The environmental foundation for supporting the food system is accelerated deterioration, and the situation tends to deteriorate with the climate crisis. Increased risk of land degradation, extreme drought, loss of biodiversity and the occurrence of mega-fires are just some of the consequences of climate change with enormous potential for the destruction of production capacity. As the process progresses, the entire Portuguese territory is becoming less resilient and agriculture will be one of the sectors hardest hit. The climate crisis requires the decarbonization of all economic activity, but some of its effects are already inevitable, which requires measures to adapt to the new climate.
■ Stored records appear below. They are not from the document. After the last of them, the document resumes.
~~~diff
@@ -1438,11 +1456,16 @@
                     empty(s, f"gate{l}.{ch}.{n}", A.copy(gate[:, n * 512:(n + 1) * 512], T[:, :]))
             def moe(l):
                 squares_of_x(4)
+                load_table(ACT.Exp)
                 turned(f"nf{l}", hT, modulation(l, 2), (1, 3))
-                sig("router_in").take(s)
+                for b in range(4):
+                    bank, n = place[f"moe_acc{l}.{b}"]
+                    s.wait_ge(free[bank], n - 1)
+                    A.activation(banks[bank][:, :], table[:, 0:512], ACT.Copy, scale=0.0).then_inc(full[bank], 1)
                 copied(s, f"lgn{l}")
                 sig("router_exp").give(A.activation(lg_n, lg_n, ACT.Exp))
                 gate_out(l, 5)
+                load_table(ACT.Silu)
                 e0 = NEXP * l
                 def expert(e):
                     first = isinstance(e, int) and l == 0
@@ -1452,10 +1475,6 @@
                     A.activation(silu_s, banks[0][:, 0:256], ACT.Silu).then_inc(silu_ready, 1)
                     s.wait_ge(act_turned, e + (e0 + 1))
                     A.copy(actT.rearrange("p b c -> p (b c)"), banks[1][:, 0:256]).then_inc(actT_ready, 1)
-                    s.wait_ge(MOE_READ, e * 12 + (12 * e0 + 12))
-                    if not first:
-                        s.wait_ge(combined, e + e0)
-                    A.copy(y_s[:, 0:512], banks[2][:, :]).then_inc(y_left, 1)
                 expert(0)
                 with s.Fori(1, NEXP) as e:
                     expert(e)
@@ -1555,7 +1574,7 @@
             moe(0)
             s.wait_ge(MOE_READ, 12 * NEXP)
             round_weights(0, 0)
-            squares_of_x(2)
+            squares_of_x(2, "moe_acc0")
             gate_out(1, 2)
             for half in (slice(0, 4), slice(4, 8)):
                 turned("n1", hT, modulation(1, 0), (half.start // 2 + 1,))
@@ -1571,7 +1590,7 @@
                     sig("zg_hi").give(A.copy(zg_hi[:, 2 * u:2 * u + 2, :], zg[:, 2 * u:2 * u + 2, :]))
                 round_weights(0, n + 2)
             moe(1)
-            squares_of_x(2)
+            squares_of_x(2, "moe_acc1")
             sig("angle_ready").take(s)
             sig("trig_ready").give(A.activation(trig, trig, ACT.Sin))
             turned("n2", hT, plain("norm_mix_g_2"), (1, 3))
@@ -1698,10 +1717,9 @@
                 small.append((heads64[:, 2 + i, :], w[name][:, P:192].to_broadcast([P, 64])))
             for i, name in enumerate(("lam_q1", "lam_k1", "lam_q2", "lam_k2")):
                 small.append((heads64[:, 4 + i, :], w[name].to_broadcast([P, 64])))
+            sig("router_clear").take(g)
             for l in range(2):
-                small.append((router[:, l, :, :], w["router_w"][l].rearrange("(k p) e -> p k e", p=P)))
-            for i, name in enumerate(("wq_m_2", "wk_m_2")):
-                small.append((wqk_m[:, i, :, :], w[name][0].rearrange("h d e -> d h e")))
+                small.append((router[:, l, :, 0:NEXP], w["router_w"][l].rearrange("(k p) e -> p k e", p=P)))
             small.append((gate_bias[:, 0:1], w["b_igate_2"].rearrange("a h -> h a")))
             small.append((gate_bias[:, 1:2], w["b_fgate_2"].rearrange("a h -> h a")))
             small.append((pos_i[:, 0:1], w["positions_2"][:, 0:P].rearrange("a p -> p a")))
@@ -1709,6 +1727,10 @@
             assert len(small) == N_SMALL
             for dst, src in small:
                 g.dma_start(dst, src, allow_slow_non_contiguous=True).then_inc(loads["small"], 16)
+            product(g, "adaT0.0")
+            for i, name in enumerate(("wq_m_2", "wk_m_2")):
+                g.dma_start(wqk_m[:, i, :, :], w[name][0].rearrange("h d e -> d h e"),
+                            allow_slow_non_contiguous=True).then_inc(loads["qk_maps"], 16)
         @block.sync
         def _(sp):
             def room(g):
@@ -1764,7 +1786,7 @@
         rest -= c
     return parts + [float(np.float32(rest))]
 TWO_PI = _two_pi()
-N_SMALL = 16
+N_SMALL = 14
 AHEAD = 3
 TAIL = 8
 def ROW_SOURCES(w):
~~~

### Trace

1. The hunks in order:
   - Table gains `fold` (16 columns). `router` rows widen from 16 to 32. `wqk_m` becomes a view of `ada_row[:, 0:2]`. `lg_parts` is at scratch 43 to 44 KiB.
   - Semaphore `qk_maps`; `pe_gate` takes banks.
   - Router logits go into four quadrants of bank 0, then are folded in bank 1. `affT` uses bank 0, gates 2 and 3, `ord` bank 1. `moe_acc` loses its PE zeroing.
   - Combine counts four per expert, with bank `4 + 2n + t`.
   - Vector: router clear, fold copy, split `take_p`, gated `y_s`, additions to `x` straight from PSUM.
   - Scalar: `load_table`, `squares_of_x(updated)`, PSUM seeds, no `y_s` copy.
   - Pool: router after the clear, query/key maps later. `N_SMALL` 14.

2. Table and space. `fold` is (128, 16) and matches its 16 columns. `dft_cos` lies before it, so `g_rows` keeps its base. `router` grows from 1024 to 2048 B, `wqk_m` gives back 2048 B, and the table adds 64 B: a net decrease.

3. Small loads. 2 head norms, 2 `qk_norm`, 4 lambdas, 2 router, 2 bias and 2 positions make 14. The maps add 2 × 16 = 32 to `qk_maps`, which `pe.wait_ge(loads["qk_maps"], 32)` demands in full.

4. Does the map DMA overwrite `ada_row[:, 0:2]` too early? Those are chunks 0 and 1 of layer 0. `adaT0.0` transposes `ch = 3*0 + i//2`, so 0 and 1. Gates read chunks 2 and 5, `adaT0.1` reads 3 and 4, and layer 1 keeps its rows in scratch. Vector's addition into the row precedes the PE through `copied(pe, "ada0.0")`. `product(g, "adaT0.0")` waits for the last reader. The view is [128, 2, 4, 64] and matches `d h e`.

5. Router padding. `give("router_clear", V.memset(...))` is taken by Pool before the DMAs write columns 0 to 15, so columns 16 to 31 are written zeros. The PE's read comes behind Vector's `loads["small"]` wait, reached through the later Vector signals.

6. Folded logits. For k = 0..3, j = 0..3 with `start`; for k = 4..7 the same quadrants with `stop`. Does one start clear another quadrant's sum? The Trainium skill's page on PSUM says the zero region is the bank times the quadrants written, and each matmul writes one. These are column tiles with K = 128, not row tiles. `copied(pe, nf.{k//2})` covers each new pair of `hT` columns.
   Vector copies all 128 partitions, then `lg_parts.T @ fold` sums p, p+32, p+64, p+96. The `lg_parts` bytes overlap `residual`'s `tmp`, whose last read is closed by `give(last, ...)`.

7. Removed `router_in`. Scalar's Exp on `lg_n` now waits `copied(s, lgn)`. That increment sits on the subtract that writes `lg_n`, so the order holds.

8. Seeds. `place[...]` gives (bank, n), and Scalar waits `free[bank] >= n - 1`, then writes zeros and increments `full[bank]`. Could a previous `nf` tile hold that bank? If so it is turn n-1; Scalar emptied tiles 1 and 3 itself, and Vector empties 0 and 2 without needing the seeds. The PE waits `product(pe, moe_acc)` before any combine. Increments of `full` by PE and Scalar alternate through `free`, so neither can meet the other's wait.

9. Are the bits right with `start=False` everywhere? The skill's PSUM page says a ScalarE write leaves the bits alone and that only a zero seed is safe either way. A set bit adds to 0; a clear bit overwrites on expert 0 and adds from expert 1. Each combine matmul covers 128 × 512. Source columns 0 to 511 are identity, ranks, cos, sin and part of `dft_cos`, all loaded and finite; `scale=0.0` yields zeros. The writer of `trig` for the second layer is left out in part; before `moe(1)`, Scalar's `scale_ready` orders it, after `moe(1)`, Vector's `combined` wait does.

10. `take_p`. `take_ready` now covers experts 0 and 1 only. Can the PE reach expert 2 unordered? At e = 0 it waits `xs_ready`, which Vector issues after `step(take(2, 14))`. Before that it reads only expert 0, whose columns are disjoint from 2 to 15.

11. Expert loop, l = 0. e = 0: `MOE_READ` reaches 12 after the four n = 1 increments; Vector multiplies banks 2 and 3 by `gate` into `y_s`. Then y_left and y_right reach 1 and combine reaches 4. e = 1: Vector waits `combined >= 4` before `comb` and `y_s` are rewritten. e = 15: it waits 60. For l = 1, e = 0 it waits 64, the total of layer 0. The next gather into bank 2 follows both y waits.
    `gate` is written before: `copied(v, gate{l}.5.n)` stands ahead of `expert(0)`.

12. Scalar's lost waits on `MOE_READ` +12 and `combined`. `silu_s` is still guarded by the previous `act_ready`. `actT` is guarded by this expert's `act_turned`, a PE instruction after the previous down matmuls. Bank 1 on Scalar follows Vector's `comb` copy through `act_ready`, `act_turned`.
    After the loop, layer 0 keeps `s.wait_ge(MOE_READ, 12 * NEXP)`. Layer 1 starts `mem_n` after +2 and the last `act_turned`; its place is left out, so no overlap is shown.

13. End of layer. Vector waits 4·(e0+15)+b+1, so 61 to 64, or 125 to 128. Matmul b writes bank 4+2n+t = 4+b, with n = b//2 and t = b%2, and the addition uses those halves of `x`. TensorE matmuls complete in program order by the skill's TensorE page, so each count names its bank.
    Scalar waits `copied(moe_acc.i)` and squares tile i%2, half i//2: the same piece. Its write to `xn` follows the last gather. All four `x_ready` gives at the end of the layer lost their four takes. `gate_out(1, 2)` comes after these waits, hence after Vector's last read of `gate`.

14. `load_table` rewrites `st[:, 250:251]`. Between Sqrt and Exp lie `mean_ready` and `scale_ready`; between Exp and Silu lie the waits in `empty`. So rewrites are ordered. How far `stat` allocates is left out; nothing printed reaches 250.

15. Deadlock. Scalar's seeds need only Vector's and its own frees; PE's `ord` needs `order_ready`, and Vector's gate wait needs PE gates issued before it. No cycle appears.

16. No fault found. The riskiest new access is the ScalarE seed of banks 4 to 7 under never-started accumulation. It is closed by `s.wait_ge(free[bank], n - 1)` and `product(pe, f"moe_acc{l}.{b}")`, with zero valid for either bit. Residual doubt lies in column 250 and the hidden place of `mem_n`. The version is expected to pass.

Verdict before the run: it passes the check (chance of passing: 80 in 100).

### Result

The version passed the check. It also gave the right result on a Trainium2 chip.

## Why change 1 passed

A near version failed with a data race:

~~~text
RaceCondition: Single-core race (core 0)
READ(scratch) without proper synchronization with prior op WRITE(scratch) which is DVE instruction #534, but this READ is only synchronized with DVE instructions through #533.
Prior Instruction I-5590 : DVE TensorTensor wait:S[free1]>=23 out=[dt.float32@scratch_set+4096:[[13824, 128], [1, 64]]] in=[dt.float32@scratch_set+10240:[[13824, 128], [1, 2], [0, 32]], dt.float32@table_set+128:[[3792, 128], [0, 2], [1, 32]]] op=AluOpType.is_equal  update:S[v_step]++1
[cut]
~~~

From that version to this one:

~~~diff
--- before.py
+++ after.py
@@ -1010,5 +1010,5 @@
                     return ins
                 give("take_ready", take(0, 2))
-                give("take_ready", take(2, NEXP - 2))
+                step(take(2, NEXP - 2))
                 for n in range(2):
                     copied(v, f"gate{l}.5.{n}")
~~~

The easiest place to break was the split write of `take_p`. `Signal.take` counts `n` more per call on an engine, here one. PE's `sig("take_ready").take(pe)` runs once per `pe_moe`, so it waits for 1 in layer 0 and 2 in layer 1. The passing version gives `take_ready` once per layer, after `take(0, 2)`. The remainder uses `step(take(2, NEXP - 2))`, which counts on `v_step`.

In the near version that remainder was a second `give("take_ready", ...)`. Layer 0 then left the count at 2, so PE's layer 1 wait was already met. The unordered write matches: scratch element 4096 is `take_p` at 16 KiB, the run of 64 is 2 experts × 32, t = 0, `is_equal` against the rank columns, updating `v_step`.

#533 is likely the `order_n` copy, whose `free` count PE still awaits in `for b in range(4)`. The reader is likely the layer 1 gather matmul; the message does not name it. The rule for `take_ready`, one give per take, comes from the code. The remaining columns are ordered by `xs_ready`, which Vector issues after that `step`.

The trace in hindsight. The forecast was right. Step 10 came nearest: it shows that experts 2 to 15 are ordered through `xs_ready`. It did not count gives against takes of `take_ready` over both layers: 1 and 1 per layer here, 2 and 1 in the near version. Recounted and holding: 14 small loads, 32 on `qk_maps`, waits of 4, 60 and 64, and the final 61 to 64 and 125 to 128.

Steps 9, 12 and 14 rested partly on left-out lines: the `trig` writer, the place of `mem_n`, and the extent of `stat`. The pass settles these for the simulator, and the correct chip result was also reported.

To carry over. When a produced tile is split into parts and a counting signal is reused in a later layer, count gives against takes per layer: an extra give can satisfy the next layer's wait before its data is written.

In relation to agricultural production, in addition to improving the efficiency of the use of production factors (pesticides, fertilizers, etc.), reducing consumption and replacing it with ecological processes is essential. This reconciliation between agricultural activity and conservation of natural resources is only possible through the diversification of cultures with rotations and associations. It is biological diversity that gives adaptability, resistance to pests and diseases, but also to water scarcity, and enables the recycling of nutrients. This path is not possible due to concrete monocultures with landscape dimensions.
In a country where most of the agroforestry area and production is grown in extensive rain forage systems and the Mediterranean climate does not allow it, especially with the current climate projections, it is imperative to ensure that much of the area does not do so by the end of social and economic unsustainability, which would only exacerbate the already large territorial asymmetries.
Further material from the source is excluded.